Under Title 13 of the U.S. Code, the Bureau is prohibited from releasing data that allows “any particular establishment or individual” to be identified. In addition, the Census Bureau is bound by the Confidential Information Protection and Statistical Efficiency Act of 2002 (CIPSEA). Applied primarily, but not exclusively, to the statistical agencies of the federal government, CIPSEA was created to provide federal agencies the ability to make a statutory commitment to confidentiality and to restrict data use to statistical purposes only. CIPSEA sets high penalties for disclosures, including fines and jail time. Other statistical agencies have often used data licensing agreements to provide data to specific users with confidentiality requirements. However, the Census Bureau cannot rely on such agreements because any Census data released to external parties is automatically considered publicly available. The Census Bureau thus has a strong focus on preserving confidentiality in the data it releases, and has been on the cutting edge of disclosure limitation methods.
This history of how the Census Bureau has protected public releases of information provides useful examples of disclosure limitation in practice. Early censuses in the 1800s used few privacy measures, often only removing names. As concerns about confidentiality grew, the 1929 census law established a requirement that “no publication shall be made by the Census Office whereby the data furnished by any particular establishment or individual can be identified.”2 Protections were further codified and strengthened by the 1954 census law (Title 13 of the U.S. Code). Until the early 1960s, Census data was only released in printed volumes, greatly limiting the detail and amount of data that could be disclosed (and thus reducing privacy risks). With the move to publishing of extensive electronic data in more recent times, and the greater attendant need to protect privacy, the Census Bureau has used a number of information reduction and data perturbation methods to limit disclosure. Information reduction techniques traditionally used by the Bureau include geographic thresholds, coding, and sampling.3 For example, to protect against identification, any geographic areas identified on public-use files must have a population over 100,000, and every categorical variable (a variable used for grouping, such as gender), must have at least 10,000 people nationwide, otherwise the variable is recoded into a broader one. Cell suppression methodology, as described above, has also been a primary information restriction method by the Census Bureau, one they have continually worked to improve.4 In 1996, the Bureau began using data swapping and noise infusion techniques to perturb data by a confidential amount. The Census Bureau has also protected data from the decennial census and the American Community Survey (an ongoing population and housing survey) by creating partially and fully synthetic data.
To further protect against disclosure risks, the Census Bureau also uses procedural and administrative methods. Before dissemination, all data products released by the Census Bureau must be reviewed by their Disclosure Review Board (DRB). The DRB examines whether appropriate disclosure limitation techniques have been applied for a Census product, but also determines whether a certain product presents additional disclosure risks that need to be addressed. After an error was made in the release of a product in 2010, the Bureau also created the position of disclosure limitation officer.
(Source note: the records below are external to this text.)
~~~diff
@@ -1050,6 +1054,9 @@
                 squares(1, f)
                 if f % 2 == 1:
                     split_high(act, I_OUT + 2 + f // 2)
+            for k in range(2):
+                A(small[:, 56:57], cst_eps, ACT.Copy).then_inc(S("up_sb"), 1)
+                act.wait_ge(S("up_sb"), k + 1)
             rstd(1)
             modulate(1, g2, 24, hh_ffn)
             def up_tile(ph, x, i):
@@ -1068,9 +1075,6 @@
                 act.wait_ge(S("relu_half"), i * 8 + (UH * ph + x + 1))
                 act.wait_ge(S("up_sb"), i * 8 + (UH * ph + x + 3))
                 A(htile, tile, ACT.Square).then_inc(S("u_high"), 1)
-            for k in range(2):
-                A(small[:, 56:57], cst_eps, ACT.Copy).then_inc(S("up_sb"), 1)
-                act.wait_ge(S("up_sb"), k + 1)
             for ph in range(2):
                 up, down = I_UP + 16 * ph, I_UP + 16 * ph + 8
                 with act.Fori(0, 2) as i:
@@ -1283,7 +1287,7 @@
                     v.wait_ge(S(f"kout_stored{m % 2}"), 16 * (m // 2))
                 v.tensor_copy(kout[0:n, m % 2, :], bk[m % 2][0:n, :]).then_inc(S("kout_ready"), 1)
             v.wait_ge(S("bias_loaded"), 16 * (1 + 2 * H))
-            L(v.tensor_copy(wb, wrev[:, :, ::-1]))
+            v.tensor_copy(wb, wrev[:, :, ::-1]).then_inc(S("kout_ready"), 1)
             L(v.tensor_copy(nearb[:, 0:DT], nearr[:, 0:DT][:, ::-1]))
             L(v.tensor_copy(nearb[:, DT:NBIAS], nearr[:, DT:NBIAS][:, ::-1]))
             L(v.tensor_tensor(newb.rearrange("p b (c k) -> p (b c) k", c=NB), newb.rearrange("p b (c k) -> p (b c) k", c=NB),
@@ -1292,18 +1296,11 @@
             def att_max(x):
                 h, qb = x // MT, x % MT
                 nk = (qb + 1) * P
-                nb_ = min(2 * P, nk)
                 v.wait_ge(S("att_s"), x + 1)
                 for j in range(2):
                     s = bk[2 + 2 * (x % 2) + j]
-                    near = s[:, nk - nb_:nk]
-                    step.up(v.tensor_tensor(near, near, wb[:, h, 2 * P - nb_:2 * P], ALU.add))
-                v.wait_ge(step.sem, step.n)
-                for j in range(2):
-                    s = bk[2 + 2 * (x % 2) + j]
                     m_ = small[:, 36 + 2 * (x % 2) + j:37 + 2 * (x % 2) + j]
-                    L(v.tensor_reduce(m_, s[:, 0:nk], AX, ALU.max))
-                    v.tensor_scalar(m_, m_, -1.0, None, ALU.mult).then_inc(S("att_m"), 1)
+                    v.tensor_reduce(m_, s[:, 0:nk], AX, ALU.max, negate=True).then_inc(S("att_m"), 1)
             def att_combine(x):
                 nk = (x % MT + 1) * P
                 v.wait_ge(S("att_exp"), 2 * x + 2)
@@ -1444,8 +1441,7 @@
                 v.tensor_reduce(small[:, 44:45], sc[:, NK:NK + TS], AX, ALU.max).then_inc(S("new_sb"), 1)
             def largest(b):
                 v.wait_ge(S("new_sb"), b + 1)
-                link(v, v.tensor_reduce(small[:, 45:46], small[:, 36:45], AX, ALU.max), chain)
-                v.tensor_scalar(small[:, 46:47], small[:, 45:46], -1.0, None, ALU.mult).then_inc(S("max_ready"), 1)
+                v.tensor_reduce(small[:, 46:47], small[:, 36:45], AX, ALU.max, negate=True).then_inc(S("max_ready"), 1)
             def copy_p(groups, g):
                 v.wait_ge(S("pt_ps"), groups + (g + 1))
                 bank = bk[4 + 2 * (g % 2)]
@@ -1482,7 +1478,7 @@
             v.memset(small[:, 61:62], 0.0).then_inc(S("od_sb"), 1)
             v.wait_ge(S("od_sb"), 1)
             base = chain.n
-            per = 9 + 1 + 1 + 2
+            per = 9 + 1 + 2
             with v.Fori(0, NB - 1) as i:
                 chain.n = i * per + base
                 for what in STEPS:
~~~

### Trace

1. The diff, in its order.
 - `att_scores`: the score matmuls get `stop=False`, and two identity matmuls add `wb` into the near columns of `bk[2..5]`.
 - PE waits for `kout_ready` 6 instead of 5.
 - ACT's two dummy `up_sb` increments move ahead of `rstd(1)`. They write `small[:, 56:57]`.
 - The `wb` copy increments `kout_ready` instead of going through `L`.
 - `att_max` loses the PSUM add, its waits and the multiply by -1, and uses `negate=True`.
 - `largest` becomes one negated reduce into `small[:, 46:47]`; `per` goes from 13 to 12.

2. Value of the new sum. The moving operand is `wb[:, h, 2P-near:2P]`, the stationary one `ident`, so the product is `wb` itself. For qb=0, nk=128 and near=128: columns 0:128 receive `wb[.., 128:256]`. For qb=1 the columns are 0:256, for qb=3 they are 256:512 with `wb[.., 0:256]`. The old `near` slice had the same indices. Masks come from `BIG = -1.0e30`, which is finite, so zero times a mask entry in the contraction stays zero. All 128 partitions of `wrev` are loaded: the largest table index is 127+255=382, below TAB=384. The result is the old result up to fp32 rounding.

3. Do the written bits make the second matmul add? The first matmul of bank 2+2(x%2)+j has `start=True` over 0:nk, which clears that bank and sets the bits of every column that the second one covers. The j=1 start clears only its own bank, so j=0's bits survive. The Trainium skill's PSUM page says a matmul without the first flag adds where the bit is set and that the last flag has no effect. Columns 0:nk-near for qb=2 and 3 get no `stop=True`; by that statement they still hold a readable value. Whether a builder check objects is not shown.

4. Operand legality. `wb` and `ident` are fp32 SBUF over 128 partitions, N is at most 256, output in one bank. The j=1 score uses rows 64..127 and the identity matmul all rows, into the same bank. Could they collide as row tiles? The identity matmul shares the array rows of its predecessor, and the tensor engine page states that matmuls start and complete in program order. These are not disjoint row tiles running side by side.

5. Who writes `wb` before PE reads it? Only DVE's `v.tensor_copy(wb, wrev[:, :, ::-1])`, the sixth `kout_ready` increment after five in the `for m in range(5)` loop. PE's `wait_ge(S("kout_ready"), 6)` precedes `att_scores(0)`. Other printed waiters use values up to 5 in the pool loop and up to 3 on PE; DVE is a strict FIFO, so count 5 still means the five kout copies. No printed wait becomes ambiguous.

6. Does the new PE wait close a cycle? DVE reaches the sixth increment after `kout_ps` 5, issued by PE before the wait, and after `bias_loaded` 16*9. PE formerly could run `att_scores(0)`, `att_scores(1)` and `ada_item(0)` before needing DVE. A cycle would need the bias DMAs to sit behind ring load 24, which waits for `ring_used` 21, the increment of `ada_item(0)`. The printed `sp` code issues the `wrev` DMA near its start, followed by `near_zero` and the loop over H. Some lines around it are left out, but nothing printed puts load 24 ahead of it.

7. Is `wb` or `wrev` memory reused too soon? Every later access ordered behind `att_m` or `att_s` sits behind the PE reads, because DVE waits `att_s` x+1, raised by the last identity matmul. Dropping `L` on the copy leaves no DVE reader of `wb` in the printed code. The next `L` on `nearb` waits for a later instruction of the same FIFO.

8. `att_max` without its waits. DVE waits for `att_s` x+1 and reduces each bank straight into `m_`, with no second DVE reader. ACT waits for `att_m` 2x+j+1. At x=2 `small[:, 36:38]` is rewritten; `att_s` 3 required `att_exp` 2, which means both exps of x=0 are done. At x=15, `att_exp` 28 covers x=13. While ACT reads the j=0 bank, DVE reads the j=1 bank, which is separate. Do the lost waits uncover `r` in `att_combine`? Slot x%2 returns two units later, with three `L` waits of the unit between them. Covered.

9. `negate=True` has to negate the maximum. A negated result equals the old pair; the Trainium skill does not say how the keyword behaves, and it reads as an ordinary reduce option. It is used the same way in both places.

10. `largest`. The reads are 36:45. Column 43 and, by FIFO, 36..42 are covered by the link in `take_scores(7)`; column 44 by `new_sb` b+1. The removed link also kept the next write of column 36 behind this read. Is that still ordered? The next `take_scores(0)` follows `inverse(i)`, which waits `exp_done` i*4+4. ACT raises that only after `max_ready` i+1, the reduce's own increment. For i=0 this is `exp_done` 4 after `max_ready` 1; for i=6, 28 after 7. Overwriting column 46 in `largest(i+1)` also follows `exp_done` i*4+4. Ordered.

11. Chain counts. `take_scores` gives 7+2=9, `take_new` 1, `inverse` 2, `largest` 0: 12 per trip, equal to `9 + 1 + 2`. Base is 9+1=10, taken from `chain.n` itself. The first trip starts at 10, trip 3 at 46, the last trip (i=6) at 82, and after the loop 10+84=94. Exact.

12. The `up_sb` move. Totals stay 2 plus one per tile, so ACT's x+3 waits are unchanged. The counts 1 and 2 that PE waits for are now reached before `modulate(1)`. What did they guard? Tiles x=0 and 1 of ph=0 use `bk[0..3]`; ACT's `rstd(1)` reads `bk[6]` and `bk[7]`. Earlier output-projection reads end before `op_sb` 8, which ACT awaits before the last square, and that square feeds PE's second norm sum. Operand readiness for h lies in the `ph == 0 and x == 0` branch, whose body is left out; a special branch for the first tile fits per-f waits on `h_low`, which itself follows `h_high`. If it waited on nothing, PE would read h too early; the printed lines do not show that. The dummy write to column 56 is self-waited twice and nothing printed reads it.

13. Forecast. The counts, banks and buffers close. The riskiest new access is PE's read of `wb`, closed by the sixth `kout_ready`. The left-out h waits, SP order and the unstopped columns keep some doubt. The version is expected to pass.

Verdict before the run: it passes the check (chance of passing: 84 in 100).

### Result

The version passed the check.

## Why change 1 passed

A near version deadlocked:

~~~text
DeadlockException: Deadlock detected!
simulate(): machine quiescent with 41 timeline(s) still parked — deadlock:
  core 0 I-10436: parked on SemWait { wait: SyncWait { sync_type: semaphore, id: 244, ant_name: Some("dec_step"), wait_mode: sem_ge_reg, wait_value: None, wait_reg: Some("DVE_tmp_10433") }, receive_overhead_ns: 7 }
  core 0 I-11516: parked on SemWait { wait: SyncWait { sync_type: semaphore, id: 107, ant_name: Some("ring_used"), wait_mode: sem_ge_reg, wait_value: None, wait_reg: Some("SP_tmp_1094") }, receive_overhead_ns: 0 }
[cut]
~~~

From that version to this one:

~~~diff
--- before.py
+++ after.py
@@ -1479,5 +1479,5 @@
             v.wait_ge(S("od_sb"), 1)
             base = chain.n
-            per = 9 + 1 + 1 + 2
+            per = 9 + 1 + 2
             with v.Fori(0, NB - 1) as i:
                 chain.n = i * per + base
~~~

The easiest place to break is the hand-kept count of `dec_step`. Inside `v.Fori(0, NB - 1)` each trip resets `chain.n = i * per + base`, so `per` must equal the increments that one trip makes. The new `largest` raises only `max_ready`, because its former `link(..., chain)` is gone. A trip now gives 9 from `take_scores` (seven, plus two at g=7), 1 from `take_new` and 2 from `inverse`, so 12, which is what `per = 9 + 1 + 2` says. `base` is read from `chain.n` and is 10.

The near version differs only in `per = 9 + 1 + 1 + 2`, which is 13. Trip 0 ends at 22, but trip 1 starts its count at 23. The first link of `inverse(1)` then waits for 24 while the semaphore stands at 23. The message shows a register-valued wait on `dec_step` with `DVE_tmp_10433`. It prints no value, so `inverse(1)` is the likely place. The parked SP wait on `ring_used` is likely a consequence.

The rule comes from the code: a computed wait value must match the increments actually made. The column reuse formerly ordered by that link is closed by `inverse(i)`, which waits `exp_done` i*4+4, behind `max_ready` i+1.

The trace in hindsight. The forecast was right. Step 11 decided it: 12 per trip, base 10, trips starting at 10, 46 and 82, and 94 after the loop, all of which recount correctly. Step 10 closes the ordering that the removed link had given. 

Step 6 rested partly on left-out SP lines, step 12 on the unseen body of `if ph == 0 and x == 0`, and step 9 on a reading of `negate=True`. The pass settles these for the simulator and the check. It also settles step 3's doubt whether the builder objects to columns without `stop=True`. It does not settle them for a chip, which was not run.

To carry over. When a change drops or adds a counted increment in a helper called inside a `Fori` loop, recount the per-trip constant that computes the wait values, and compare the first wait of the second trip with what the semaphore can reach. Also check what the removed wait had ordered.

Each division at the Census Bureau that produces data releases must designate an officer to oversee all disclosure limitation activities and final submission to the DRB.
Centralized disclosure review boards (used by the Census Bureau, and other government agencies such as the Department of Education) offer added benefits beyond what a more limited, specific review of a disclosure would provide. Each data release can be considered in the context of all planned data releases by an agency. Additionally, centralized disclosure review boards bring together experts from across the agency, including staff with technical skills and those with specialized knowledge about particular data types and datasets.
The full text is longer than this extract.